Peanut Butter Pie Crust - and Chocolate Pie!
Author: 
 
This pie crust recipe makes enough for two deep-dish crusts or 1 generous crust and enough left to use for designing pie decorations. The dough can be frozen for later use.
Ingredients
  • CRUST:
  • 2 cups all-purpose flour
  • ½ teaspoon salt
  • 1 tablespoon brown sugar
  • ½ cup creamy peanut butter, chilled (not old-fashioned)
  • ½ cup shortening, chilled
  • ¼ cup buttermilk
  • 1 tablespoon vodka or vinegar
  • ¼ cup chopped chocolate, or semi-sweet chocolate chips
  • Finely chopped peanuts (optional)
  • FILLING:
  • 1 cup sugar
  • ¼ cup cornstarch
  • ¼ teaspoon salt
  • 1 tablespoon powdered espresso
  • 3 cups whole milk
  • 4 ounces unsweetened chocolate, coarsely chopped
  • 4 egg yolks
  • ¼ teaspoon vanilla
  • ¼ cup butter
  • Decorations (optional): whipped cream, chopped peanuts, shaved chocolate, pastry crust cutouts.
Instructions
  1. Heat oven to 375 F.
  2. Make crust: In a medium bowl, combine flour, salt, and brown sugar.

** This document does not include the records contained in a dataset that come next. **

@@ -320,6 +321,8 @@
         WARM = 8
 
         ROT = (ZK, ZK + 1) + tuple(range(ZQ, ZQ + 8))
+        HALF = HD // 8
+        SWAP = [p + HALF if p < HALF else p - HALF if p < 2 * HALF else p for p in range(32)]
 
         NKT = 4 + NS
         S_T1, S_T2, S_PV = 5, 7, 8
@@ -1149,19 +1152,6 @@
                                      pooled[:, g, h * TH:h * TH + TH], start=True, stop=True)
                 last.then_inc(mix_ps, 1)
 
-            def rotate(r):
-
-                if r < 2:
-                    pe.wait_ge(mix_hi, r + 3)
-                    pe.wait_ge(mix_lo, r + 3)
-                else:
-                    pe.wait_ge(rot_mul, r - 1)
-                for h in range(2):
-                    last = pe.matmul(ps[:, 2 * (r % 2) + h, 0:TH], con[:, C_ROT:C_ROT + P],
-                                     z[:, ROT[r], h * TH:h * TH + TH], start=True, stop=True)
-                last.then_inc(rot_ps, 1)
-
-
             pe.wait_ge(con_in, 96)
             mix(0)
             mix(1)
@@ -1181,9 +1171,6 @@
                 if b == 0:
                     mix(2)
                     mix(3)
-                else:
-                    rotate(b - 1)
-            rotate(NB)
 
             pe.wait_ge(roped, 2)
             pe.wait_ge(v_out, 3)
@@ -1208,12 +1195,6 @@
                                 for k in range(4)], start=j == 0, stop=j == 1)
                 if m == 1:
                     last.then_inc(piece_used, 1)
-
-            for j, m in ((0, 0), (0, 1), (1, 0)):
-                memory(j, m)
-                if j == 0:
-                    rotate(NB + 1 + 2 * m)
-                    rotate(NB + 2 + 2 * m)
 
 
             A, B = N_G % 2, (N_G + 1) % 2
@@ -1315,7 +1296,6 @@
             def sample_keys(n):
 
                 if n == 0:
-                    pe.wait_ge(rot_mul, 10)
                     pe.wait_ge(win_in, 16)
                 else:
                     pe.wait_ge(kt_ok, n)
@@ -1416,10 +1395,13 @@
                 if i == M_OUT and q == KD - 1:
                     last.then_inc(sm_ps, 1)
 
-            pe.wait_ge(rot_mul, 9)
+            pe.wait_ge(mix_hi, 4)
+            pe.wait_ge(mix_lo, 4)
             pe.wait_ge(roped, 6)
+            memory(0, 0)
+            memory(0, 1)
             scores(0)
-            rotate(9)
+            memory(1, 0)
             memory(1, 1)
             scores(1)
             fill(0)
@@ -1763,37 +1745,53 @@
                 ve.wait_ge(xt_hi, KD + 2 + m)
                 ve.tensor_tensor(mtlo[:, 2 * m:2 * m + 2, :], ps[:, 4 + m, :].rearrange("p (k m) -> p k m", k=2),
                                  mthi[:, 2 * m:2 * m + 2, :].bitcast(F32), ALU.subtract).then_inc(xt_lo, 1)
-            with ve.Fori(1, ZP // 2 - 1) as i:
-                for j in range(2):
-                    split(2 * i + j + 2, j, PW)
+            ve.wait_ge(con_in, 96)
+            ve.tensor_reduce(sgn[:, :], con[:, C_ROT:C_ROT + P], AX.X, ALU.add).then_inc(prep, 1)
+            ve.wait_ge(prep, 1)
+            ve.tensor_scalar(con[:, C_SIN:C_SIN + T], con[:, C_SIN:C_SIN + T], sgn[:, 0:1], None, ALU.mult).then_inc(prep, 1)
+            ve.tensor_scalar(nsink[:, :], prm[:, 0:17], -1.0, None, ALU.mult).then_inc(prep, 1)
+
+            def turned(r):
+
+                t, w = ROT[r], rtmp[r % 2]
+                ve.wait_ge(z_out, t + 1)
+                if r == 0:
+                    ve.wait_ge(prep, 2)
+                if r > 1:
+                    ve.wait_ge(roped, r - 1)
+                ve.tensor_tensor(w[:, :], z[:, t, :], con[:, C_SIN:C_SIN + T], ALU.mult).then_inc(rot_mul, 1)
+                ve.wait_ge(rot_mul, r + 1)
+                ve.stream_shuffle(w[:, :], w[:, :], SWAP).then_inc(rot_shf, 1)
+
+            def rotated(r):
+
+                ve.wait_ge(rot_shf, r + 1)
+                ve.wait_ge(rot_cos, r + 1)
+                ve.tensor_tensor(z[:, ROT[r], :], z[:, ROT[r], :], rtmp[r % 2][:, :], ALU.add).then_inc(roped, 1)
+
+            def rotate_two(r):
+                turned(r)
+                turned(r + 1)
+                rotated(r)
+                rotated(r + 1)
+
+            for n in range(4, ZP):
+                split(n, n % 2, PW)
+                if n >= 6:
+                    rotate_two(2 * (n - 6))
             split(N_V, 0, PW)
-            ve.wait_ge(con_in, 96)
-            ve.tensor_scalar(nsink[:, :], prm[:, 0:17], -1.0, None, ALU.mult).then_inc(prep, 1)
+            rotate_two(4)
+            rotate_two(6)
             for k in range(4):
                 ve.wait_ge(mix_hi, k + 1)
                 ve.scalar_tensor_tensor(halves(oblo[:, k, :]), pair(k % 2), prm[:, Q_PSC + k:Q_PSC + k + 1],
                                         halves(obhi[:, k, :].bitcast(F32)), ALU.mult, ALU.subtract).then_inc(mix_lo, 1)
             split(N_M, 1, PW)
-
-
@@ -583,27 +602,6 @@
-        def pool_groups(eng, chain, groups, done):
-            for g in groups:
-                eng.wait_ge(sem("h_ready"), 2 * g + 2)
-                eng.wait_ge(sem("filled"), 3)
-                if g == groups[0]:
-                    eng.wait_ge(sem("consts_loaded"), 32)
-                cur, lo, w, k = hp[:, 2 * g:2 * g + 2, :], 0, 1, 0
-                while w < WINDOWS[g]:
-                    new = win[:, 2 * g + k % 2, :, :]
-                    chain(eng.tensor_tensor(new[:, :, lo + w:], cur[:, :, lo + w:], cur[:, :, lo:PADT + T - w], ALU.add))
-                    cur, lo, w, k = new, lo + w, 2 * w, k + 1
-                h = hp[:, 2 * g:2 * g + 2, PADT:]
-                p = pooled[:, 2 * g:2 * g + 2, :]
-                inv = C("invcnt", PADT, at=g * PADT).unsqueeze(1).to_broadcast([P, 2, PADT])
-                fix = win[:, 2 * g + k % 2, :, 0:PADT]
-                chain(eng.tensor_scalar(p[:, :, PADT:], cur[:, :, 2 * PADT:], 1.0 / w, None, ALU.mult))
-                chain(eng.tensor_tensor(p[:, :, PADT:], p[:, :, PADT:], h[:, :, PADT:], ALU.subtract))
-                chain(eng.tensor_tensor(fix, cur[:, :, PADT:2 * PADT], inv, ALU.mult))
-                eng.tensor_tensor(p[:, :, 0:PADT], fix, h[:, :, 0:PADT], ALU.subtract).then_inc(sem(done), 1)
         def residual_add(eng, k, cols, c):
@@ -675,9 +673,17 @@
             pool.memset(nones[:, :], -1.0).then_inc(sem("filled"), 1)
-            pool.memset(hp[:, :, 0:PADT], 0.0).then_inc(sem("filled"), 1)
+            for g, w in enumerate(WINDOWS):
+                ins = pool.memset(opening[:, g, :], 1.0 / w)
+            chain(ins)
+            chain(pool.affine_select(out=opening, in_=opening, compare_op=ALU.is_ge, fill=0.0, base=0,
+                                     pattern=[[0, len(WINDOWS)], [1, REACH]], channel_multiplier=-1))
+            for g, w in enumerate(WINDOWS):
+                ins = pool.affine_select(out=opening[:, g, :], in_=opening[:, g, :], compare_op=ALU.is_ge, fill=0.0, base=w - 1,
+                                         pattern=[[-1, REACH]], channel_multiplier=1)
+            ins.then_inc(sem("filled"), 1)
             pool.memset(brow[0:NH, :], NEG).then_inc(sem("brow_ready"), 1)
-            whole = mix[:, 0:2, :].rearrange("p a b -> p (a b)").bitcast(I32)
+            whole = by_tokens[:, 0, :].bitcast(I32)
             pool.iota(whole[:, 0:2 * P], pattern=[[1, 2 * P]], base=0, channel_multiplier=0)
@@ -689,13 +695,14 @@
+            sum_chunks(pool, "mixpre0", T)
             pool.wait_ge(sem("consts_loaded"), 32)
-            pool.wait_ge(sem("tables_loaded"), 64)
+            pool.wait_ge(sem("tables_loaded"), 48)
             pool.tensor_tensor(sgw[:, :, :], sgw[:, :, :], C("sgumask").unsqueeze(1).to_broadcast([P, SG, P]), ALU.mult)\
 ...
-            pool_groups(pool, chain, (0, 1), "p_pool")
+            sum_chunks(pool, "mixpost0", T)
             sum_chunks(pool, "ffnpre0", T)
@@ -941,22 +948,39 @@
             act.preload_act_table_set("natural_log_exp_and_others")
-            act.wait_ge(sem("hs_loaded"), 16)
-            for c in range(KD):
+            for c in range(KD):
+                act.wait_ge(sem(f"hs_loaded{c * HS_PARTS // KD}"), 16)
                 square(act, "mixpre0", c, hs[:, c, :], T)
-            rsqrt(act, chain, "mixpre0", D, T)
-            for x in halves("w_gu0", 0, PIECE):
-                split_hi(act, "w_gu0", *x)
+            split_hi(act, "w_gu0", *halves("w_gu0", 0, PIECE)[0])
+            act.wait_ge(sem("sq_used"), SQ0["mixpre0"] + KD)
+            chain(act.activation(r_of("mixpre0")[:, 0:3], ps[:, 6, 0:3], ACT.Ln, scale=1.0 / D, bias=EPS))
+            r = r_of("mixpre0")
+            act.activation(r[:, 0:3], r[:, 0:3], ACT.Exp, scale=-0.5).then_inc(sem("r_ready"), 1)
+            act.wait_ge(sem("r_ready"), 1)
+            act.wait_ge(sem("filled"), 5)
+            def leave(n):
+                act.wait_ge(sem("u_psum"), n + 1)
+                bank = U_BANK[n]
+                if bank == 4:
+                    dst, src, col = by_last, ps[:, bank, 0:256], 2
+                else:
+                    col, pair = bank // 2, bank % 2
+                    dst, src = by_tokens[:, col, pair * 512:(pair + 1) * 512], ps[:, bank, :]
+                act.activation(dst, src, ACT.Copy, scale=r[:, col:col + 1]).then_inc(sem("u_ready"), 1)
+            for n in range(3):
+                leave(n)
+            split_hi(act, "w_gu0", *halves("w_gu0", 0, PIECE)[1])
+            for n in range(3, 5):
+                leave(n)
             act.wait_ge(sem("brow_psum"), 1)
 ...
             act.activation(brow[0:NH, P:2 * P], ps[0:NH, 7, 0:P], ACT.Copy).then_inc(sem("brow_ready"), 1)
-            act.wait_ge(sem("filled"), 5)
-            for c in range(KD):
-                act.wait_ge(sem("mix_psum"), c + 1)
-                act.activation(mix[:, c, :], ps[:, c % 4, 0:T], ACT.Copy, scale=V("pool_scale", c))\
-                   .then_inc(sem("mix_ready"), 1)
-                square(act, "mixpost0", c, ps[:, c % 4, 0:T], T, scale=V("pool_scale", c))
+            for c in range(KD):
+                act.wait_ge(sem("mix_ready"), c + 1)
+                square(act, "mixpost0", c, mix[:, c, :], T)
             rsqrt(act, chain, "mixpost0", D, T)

  3. With a pastry blender, work the peanut butter and shortening into the dry ingredients until well combined. There should be no large lumps.
  4. In a small bowl, combine buttermilk and vodka (or vinegar). Pour into dry ingredients and stir just until combined. Dough should not be too crumbly. If it is, drizzle in a tiny bit of water and combine.

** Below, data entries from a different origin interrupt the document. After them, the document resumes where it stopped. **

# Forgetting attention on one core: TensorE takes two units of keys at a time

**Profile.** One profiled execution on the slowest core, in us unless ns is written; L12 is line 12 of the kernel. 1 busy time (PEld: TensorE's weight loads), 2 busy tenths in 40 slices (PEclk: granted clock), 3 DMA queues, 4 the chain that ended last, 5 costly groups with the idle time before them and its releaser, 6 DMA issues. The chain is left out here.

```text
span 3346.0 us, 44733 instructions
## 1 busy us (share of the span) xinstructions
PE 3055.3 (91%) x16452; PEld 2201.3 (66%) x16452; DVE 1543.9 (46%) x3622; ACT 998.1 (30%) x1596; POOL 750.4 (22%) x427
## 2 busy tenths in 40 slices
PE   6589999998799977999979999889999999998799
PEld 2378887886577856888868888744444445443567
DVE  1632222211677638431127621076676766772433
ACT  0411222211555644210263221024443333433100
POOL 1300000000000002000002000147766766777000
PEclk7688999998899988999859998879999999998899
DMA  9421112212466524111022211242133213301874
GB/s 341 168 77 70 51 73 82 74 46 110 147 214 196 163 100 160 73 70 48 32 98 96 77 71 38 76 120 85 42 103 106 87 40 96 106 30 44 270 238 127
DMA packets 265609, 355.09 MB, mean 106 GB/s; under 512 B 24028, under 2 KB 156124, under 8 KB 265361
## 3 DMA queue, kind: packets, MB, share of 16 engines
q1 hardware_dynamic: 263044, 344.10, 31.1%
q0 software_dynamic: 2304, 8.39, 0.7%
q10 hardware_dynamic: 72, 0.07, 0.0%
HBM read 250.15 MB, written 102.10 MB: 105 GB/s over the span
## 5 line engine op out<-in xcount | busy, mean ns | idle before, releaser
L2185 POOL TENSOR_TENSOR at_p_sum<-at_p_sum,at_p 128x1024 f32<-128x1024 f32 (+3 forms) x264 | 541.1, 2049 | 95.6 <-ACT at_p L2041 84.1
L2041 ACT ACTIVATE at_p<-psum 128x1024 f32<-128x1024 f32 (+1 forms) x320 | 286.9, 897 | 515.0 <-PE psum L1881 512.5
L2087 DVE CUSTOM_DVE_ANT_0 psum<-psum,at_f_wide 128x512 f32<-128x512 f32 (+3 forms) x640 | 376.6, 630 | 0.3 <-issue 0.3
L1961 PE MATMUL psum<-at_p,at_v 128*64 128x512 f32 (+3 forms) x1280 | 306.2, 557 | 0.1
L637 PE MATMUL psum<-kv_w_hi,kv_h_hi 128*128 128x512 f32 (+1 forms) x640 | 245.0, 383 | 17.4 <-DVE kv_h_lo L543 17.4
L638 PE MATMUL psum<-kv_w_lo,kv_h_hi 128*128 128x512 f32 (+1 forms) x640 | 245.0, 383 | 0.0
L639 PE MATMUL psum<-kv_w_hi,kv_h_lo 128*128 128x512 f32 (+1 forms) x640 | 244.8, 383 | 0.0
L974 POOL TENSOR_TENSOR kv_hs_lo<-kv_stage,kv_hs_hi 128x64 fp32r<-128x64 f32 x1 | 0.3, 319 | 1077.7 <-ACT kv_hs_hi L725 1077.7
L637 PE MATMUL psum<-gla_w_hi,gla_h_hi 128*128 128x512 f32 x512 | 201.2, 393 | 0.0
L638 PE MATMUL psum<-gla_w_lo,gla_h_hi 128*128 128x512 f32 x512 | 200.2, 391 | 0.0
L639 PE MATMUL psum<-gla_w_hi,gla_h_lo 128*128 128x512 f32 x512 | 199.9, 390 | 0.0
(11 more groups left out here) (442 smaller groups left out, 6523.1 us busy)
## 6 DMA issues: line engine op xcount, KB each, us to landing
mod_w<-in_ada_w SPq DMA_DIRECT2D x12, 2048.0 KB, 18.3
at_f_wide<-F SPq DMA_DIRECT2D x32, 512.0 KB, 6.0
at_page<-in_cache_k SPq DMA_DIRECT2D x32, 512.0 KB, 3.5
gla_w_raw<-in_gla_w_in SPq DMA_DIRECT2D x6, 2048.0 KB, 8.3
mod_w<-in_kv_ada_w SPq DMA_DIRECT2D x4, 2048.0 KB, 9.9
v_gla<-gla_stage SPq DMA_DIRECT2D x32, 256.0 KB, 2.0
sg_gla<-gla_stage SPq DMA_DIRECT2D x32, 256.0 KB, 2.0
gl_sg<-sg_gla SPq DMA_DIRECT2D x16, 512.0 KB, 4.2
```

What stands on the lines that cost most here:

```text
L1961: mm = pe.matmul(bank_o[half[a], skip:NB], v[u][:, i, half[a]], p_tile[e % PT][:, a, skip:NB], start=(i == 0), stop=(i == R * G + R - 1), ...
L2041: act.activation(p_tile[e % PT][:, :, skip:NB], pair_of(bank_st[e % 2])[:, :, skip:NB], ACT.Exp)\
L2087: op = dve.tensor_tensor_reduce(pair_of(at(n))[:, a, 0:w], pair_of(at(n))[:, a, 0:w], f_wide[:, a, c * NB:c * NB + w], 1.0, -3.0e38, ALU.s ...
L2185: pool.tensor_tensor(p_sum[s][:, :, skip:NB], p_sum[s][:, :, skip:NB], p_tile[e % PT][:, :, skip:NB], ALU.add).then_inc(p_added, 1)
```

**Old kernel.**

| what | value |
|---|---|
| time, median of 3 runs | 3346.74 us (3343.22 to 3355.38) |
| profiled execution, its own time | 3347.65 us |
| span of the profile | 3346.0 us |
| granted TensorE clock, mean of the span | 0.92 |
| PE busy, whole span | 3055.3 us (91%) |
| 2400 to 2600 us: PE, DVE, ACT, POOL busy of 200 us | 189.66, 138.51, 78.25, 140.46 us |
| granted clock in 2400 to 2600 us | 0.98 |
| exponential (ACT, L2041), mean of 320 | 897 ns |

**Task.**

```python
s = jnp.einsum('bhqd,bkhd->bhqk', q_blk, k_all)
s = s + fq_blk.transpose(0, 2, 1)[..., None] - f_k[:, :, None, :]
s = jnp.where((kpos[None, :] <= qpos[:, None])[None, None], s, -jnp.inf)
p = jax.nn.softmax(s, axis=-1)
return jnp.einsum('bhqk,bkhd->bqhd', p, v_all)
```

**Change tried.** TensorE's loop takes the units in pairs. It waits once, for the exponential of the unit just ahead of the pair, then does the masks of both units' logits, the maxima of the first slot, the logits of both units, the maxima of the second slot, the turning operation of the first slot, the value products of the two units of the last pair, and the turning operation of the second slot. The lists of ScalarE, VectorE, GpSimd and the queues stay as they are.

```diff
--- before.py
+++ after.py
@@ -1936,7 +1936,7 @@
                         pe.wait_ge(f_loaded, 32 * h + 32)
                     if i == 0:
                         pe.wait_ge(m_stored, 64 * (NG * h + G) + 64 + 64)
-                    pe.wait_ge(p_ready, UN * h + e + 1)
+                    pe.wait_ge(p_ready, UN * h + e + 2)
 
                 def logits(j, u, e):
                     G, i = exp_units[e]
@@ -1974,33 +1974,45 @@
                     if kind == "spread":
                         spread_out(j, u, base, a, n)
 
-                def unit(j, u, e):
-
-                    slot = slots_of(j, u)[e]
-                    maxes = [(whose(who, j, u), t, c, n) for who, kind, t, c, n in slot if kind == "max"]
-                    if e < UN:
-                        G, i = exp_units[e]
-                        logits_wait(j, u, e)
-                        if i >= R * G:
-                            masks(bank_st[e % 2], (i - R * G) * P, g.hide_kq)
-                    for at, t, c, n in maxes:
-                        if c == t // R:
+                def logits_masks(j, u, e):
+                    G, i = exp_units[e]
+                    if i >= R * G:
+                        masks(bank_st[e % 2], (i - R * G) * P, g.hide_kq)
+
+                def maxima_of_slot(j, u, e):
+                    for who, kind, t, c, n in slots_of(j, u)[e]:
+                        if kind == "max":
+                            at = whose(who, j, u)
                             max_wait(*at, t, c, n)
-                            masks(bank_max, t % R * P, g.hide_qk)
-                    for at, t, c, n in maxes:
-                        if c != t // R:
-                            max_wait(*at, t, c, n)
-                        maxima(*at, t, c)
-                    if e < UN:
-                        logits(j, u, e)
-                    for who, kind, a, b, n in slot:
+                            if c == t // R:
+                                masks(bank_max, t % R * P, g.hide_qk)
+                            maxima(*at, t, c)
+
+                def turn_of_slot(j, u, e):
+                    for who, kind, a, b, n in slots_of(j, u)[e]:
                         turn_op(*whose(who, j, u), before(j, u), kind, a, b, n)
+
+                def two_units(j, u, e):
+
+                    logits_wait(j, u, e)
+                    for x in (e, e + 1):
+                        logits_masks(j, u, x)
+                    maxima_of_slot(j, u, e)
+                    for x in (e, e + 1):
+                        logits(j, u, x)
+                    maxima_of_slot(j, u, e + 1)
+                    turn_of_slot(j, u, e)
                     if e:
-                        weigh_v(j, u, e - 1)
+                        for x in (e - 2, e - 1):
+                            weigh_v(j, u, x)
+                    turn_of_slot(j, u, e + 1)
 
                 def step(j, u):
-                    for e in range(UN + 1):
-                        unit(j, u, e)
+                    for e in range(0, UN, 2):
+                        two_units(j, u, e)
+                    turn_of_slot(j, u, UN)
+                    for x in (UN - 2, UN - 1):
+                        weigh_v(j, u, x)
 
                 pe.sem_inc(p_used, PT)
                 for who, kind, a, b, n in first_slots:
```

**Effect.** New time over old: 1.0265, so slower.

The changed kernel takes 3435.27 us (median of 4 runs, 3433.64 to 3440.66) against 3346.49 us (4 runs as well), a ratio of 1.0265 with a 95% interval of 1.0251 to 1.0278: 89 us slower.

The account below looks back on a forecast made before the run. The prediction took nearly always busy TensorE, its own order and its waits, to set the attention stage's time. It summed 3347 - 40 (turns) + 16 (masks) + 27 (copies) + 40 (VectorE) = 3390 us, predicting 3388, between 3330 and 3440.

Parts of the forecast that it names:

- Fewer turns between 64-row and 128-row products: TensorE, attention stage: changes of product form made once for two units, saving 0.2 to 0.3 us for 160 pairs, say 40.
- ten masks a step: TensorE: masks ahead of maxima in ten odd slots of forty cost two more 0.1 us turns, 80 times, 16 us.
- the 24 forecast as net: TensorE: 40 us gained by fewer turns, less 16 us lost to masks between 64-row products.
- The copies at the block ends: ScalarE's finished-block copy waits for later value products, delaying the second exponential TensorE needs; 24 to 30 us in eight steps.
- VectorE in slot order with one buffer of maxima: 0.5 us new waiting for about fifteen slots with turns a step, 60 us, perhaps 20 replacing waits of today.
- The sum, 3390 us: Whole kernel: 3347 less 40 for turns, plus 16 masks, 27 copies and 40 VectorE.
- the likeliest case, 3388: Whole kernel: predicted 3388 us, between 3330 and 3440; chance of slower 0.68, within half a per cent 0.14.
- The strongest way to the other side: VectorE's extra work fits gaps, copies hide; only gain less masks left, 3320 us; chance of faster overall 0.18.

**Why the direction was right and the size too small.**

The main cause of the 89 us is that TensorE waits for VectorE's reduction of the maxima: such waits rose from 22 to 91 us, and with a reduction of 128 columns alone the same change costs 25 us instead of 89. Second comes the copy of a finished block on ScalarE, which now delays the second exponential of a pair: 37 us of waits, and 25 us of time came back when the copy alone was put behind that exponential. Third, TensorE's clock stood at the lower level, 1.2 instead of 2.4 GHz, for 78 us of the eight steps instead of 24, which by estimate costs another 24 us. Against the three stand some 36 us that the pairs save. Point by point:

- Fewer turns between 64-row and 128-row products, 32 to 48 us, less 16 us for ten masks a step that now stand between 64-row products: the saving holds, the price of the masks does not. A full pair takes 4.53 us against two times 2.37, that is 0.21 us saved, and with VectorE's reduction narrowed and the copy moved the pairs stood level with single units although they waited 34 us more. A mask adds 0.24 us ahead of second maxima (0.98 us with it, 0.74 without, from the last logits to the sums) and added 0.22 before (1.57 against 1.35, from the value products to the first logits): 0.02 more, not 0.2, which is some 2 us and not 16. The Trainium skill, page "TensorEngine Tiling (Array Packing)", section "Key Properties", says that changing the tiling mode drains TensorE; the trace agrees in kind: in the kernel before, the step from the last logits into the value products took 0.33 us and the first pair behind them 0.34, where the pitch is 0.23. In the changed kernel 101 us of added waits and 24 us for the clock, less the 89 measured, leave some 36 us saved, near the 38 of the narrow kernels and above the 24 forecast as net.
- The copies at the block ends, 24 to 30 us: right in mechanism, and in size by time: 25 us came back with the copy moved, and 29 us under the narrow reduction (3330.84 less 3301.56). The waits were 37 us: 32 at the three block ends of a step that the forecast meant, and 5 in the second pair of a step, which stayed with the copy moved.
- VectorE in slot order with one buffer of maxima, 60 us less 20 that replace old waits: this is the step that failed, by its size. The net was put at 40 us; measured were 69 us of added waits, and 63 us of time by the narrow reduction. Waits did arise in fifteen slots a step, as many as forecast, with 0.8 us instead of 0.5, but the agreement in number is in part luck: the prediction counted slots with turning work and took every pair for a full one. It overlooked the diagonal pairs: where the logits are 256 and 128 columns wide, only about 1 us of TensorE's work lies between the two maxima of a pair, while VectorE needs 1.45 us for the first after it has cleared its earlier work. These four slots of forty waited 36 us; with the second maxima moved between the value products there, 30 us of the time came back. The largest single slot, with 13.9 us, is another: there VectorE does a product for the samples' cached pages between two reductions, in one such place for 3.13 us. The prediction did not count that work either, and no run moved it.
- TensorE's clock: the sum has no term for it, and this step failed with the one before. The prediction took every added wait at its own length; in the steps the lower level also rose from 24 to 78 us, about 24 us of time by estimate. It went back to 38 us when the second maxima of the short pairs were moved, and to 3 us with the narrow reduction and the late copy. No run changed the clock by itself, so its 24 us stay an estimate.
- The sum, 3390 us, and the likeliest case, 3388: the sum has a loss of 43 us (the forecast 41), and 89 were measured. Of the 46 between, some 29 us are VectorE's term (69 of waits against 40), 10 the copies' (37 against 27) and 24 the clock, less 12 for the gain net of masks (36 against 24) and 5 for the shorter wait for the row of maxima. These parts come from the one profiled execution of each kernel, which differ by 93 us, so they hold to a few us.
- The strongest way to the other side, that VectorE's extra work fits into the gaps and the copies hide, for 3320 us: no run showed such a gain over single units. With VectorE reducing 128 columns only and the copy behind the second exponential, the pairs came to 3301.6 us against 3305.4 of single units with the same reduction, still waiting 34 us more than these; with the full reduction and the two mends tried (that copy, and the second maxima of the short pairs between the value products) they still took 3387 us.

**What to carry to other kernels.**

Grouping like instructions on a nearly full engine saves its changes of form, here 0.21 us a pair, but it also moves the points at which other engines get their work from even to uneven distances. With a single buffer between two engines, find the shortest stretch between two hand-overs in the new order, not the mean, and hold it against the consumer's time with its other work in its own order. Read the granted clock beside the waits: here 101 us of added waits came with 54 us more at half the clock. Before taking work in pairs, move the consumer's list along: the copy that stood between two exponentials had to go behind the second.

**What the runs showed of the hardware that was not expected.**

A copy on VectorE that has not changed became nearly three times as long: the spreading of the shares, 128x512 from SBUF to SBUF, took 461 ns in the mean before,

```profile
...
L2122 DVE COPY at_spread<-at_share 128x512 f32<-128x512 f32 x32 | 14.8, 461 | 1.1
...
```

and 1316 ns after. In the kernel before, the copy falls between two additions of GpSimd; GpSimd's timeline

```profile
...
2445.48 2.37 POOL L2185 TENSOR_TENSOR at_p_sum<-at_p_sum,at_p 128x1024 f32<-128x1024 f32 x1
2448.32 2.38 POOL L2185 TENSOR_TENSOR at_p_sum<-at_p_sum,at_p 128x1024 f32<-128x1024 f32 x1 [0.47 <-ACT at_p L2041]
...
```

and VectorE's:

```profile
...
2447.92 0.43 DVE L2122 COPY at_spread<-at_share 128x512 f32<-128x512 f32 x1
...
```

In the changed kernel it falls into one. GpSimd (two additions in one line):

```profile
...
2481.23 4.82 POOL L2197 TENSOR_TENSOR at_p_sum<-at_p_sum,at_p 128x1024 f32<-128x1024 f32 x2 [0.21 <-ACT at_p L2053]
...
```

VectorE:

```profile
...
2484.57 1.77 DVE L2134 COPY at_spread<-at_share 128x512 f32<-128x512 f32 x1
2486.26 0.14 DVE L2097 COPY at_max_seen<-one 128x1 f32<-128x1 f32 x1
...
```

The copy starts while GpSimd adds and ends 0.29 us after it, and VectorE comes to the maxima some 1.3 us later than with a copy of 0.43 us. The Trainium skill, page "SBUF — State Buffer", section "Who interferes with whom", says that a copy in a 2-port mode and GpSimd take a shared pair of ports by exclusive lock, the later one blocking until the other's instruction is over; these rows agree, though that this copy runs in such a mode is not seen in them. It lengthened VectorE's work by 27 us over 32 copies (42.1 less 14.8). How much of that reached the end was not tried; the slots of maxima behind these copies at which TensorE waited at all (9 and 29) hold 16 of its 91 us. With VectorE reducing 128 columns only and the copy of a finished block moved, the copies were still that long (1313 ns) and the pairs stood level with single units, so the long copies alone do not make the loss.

  5. Divide dough into two pieces. One will be for the pie crust and the other will be for cut-out decorations if desired. (Hint: for ease of rolling, make the piece you will use for crust a little larger than the one for decorating.) If you don’t want to make decorations, divide into two equal pieces and freeze the other half for another time.
  6. Dust one piece of dough lightly with flour, place between two pieces of parchment, and roll out evenly until larger than the diameter of your pie pan, all the way around. Remove the top piece of parchment, place the pie pan upside down on the dough, and cut a circle at least 1 inch bigger than the pan, all the way around Remove scraps.
  7. Slide a flat baking sheet or large piece of cardboard under the bottom parchment and flip the pan, dough, and parchment over in one movement. Remove baking sheet and carefully remove parchment. Ease the dough into the pie pan, roll edges under, and crimp the edges.
  8. Line with foil and fill half way with dry beans, pie weights, or sugar. Bake for 20 minutes.
  9. Take crust from oven and gently remove foil and weights. Poke crust all over with a fork and return to oven. Turn heat down to 350 F. and bake for an additional 15 minutes, or until crust is golden brown.
  10. Remove crust from oven and place on cooling rack. Sprinkle with ¼ cup chopped chocolate and let it sit for 5-10 minutes, melting the chocolate. Spread over bottom of the crust and sprinkle with nuts if desired.
  11. Remaining dough can be used to make cutout designs for the pie or can be wrapped well and frozen.
  12. Make filling: In a small bowl, whisk together egg yolks. Set aside.
  13. In a large saucepan, whisk together sugar, cornstarch, salt, espresso powder, milk, and unsweetened chocolate.Cook at medium-high heat, stirring constantly until mixture begins to boil.
  14. Turn heat down to medium and continue cooking for 2 minutes, stirring constantly. Adjust heat as necessary to keep the mixture at a low boil.
  15. Add about ½ cup of the mixture into egg yolks and whisk together. Pour egg mixture into the pan, stir well, and return to low boil. Continue to stir and cook for 2 additional minutes. Remove from heat.
  16. Stir in vanilla and butter until the filling is smooth. Pour into the pie shell and let the pie cool. Cover with plastic wrap and chill for 4-6 hours.
  17. Serve with whipped cream, a sprinkle of chopped peanuts, and shaved chocolate if desired.